## Work required
Find the lines in the records that carry the word "between". Copy each one.

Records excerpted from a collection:
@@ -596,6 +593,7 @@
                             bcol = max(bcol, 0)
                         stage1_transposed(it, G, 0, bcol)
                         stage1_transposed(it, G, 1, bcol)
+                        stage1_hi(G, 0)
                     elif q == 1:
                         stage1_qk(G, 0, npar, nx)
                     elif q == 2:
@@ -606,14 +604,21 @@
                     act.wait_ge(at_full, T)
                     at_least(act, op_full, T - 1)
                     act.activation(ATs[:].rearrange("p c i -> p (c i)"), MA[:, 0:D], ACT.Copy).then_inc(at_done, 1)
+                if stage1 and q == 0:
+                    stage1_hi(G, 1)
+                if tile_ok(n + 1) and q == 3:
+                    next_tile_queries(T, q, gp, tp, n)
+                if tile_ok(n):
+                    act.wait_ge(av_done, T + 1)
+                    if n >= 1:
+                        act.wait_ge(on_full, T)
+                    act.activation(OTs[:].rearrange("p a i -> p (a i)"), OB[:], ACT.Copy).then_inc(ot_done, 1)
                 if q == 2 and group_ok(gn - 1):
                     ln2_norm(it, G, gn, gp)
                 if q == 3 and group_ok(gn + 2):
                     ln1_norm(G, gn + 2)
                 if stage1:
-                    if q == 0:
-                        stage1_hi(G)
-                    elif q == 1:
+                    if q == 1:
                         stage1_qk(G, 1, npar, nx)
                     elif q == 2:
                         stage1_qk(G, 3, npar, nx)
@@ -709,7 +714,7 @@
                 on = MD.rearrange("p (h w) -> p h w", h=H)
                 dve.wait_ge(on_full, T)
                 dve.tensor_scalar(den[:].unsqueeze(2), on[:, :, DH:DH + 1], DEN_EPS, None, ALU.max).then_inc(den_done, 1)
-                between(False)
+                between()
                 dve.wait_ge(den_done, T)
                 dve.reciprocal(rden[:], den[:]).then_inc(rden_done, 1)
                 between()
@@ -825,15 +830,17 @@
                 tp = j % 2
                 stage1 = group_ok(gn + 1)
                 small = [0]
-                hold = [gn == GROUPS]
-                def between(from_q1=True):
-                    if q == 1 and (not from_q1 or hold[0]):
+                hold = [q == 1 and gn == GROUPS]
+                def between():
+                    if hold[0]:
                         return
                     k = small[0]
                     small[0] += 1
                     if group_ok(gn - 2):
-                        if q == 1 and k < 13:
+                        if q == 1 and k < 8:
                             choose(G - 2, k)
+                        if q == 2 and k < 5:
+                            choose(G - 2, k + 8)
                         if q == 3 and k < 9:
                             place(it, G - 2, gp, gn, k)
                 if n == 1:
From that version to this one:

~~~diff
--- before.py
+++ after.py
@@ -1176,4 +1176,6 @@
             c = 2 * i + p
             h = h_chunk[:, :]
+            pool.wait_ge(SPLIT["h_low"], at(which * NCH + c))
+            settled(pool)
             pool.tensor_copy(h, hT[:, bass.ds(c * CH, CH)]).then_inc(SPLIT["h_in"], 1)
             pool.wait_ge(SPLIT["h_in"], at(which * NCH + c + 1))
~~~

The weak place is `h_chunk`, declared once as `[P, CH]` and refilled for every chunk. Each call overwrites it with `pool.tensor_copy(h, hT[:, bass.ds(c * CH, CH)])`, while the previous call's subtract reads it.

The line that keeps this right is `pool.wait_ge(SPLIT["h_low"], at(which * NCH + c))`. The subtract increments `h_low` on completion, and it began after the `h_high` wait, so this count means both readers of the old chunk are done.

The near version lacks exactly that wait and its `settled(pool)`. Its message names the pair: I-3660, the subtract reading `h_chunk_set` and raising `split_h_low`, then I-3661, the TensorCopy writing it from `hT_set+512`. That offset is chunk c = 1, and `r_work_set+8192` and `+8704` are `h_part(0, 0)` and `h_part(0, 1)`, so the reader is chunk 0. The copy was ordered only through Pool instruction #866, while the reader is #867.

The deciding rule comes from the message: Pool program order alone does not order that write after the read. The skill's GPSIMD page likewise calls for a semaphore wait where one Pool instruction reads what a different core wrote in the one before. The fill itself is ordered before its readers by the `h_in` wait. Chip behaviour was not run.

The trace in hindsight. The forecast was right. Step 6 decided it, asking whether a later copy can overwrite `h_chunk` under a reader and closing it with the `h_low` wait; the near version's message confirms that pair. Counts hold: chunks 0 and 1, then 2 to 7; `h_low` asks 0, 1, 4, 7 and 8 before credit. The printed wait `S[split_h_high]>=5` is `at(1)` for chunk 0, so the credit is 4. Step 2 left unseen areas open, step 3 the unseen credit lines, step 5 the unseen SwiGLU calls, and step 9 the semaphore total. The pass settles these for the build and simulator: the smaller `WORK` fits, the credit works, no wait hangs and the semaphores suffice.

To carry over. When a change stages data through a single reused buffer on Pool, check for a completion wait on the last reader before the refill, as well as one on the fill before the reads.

## Finished exercise
-                between(False)
+                between()
                 between()
-                def between(from_q1=True):
+                def between():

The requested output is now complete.